Convert logits to probabilities using the sigmoid function:

$$
\hat{y}_k = \frac{1}{1 + e^{-z_k}}
$$

For each class:

  • $\hat{y}_1 = \frac{1}{1 + e^{-2.0}} \approx 0.88$ (cat)
  • $\hat{y}_2 = \frac{1}{1 + e^{1.0}} \approx 0.27$ (bird)
  • $\hat{y}_3 = \frac{1}{1 + e^{-0.5}} \approx 0.62$ (dog)

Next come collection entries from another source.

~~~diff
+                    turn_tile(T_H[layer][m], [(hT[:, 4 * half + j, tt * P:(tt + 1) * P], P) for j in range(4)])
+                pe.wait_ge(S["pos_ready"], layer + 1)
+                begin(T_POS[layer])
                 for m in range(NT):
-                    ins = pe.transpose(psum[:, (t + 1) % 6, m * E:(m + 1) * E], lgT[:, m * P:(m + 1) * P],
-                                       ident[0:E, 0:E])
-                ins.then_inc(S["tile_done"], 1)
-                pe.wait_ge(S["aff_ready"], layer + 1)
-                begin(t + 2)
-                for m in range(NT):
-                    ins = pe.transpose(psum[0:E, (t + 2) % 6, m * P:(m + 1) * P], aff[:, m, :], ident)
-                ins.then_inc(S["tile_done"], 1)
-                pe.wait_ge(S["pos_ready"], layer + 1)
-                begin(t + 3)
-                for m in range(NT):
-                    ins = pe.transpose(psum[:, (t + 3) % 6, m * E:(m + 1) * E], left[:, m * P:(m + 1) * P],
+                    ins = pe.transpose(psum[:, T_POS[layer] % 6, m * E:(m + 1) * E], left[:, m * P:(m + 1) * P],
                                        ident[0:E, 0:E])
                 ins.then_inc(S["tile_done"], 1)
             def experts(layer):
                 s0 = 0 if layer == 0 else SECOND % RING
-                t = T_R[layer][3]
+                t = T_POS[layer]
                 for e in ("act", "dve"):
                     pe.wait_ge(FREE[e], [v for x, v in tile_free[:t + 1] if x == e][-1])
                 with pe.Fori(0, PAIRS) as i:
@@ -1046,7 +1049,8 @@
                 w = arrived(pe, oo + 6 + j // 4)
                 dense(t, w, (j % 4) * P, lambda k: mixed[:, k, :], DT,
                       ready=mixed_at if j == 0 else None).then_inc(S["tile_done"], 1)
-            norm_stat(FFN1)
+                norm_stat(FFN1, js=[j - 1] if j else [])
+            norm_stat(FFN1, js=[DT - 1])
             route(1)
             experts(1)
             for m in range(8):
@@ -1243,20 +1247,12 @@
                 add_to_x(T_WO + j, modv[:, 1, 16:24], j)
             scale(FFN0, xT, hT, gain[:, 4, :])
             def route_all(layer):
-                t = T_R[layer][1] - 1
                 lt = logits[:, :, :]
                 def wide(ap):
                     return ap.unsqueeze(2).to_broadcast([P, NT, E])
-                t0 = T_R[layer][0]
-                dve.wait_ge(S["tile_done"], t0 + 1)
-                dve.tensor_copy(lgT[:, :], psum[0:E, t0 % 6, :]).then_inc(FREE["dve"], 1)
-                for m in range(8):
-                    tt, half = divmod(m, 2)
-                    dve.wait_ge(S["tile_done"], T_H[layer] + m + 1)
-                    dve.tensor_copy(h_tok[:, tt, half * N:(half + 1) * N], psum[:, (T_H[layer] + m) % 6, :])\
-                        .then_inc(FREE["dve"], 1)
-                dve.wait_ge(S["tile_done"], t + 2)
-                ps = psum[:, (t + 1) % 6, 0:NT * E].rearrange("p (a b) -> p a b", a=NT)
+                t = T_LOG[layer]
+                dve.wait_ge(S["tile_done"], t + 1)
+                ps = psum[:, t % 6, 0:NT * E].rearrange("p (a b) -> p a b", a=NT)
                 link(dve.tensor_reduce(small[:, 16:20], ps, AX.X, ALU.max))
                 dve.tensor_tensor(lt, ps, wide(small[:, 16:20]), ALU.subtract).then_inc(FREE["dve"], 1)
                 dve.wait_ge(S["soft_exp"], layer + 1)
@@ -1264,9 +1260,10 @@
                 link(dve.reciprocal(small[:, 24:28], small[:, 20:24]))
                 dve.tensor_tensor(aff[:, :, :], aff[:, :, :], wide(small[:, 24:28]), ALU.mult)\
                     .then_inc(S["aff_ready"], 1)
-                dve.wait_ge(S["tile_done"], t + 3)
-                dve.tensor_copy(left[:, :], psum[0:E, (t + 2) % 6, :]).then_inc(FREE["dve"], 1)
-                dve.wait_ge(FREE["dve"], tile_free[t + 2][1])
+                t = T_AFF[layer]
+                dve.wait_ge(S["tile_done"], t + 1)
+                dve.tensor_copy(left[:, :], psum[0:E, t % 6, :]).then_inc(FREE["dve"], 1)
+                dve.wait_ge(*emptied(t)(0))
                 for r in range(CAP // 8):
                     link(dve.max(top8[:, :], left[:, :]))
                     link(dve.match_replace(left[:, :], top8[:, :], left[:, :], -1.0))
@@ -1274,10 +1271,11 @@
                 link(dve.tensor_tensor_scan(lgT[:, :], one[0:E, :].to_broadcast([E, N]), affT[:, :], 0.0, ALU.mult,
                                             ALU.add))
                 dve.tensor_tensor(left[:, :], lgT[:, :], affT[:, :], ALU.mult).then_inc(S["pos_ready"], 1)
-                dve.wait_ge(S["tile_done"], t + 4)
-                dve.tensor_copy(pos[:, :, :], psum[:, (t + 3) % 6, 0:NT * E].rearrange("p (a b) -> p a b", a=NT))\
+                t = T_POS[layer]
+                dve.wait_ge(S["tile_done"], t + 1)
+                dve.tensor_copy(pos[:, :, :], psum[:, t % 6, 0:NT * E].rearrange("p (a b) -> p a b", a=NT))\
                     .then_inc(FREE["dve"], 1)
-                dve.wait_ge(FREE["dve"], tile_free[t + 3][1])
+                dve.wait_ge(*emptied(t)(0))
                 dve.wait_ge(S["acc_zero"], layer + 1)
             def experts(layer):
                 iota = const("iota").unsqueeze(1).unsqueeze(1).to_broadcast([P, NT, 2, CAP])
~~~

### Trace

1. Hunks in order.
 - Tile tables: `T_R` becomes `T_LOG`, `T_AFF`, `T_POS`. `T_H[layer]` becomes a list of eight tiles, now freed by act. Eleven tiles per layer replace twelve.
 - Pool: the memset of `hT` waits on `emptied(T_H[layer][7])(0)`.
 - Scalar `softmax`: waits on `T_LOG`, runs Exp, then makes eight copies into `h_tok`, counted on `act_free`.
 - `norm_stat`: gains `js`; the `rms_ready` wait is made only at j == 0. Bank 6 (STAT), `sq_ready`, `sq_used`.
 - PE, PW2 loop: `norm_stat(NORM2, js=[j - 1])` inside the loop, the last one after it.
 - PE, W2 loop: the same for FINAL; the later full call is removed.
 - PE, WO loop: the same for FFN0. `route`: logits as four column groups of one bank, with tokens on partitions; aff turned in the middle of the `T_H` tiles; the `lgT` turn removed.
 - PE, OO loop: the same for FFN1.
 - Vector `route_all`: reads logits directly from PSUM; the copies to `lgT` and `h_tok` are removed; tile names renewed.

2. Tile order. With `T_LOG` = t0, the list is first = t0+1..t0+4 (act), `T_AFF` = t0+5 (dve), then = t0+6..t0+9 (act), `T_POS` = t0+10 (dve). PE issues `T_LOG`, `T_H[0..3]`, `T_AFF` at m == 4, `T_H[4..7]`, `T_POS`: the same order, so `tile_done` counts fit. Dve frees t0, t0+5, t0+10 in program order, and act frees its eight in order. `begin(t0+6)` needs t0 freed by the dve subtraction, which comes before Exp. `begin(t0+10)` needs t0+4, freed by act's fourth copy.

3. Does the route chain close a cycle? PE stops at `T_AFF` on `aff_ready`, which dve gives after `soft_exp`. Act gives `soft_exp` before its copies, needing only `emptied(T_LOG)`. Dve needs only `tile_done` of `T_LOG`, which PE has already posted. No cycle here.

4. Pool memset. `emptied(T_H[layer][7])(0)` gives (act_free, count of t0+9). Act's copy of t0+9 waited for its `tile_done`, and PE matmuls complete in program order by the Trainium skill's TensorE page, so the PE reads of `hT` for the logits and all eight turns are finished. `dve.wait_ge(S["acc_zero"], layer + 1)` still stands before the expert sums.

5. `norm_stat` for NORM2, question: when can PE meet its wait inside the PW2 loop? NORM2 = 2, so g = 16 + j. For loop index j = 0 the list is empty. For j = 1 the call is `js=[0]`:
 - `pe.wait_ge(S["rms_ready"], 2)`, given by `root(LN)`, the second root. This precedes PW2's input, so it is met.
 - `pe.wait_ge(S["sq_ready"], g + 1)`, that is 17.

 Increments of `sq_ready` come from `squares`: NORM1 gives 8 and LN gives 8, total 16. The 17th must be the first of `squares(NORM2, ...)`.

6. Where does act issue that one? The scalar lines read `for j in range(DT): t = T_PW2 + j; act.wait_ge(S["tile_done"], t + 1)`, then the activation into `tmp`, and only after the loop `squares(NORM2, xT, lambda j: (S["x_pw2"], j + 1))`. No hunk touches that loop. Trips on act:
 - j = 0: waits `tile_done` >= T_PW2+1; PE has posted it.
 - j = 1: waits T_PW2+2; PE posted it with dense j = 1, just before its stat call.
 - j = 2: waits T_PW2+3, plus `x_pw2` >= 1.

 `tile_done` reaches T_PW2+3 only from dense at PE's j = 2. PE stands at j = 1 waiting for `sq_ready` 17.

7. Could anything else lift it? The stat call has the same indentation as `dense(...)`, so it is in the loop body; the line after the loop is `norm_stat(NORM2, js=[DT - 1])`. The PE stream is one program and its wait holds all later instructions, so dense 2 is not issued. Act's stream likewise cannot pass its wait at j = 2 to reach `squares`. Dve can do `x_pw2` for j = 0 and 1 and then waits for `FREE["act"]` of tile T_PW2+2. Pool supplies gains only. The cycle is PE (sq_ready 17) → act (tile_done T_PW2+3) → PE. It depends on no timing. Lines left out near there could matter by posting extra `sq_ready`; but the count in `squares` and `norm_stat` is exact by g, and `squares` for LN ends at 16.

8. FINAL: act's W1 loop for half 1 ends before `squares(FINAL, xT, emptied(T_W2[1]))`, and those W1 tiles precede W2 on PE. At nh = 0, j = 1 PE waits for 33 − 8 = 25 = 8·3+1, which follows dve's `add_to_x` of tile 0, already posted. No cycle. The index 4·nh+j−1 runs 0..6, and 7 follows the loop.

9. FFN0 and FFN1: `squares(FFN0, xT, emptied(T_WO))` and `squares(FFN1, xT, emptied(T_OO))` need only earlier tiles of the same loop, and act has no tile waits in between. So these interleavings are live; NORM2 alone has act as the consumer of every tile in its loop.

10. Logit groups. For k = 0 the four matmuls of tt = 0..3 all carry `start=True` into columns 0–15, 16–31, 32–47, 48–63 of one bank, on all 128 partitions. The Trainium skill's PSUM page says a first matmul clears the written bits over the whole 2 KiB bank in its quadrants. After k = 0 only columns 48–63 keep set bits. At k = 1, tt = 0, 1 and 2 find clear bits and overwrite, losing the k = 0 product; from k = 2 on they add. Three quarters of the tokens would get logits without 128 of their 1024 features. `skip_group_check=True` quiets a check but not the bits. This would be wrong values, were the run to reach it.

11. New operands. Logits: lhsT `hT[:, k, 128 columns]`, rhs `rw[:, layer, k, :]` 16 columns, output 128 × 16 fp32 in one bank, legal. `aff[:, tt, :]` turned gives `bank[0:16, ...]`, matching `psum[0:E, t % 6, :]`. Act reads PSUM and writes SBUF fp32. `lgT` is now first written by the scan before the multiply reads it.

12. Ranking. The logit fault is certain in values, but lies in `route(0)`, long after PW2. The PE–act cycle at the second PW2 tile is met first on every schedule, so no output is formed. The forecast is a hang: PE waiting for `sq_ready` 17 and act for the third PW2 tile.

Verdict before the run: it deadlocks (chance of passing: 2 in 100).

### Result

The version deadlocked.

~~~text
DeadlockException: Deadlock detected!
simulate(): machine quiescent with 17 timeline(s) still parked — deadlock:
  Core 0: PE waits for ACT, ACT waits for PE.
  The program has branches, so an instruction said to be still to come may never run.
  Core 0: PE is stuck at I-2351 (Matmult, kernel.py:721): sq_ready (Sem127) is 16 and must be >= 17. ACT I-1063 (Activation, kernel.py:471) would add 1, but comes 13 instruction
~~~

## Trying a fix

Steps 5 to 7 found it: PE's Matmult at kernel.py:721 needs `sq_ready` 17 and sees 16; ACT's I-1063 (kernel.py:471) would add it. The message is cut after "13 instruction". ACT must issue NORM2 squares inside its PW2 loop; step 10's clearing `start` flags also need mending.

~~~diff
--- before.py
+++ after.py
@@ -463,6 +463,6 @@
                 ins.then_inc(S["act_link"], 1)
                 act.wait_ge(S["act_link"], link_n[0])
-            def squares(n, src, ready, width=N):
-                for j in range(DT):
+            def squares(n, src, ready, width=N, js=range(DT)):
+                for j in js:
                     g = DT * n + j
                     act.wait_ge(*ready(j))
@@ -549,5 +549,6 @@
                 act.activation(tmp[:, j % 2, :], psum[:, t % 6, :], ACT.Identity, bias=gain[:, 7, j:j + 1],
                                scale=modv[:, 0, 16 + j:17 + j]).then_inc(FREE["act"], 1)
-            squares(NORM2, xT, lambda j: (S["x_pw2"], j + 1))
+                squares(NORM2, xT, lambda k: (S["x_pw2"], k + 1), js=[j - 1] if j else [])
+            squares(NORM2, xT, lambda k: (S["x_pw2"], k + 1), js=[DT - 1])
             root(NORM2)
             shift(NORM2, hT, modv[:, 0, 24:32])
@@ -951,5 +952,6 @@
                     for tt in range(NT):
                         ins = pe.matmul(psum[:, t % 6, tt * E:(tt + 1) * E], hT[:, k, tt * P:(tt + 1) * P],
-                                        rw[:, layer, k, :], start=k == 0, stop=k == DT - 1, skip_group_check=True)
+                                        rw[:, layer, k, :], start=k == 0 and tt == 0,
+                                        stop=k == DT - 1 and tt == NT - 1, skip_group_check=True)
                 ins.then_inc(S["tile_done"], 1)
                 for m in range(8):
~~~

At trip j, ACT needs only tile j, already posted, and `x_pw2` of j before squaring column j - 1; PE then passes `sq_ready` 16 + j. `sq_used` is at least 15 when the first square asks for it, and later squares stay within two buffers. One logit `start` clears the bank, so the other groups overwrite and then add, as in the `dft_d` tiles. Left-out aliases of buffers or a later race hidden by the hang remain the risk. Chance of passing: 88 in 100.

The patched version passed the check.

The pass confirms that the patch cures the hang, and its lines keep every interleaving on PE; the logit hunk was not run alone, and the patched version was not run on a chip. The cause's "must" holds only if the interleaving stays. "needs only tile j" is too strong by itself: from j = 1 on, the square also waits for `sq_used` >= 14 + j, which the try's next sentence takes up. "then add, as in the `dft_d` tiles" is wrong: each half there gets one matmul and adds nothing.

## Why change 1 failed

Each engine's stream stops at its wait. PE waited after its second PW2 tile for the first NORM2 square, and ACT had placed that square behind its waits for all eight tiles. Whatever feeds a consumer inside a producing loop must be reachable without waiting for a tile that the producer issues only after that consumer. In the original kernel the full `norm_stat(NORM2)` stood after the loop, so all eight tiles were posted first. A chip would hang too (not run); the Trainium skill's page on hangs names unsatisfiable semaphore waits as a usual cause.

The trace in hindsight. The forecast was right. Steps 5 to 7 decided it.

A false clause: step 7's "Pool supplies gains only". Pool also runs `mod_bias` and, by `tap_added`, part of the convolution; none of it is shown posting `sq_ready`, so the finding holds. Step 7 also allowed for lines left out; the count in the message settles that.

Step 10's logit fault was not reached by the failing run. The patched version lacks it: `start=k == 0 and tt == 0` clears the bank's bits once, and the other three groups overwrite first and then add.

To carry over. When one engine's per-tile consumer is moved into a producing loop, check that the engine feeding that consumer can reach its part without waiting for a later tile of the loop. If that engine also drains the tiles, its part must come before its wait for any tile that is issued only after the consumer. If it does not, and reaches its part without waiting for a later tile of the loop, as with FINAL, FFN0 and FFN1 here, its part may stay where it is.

Step 2: Compute BCE for Each Class

Using the formula:

$$
L_k = - \Big( y_k \log(\hat{y}_k) + (1 - y_k) \log(1 - \hat{y}_k) \Big)
$$

For each class:

  1. Cat $y_1 = 1, \hat{y}_1 = 0.88$:
    $$
    L_1 = - \log(0.88) \approx 0.13
    $$

  2. Bird $y_2 = 0, \hat{y}_2 = 0.27$:
    $$
    L_2 = - \log(0.73) \approx 0.31
    $$

  3. Dog $y_3 = 1, \hat{y}_3 = 0.62$:
    $$
    L_3 = - \log(0.62) \approx 0.48
    $$

Step 3: Compute Total Loss

The total loss is the average BCE over all classes:

$$
L = \frac{1}{3} \Big( L_1 + L_2 + L_3 \Big) \approx \frac{1}{3} (0.13 + 0.31 + 0.48) = 0.31
$$


6. Summary

  1. Binary Cross-Entropy Formula:
    For multi-label classification:

    $$
    L = -\frac{1}{K} \sum_{k=1}^K \Big( y_k \log(\hat{y}_k) + (1 - y_k) \log(1 - \hat{y}_k) \Big)
    $$

  2. Why It Works:

    • Each label is treated as an independent binary classification problem.
    • Sigmoid activation normalizes logits into probabilities for each class.
  3. Application:
    Used in tasks like:

    • Multi-label image tagging (e.g., "cat", "dog").
    • Text classification with multiple categories.
  4. Example Loss Calculation:
    For logits $[2.0, -1.0, 0.5]$ and true labels $[1, 0, 1]$, the total BCE loss is $0.31$.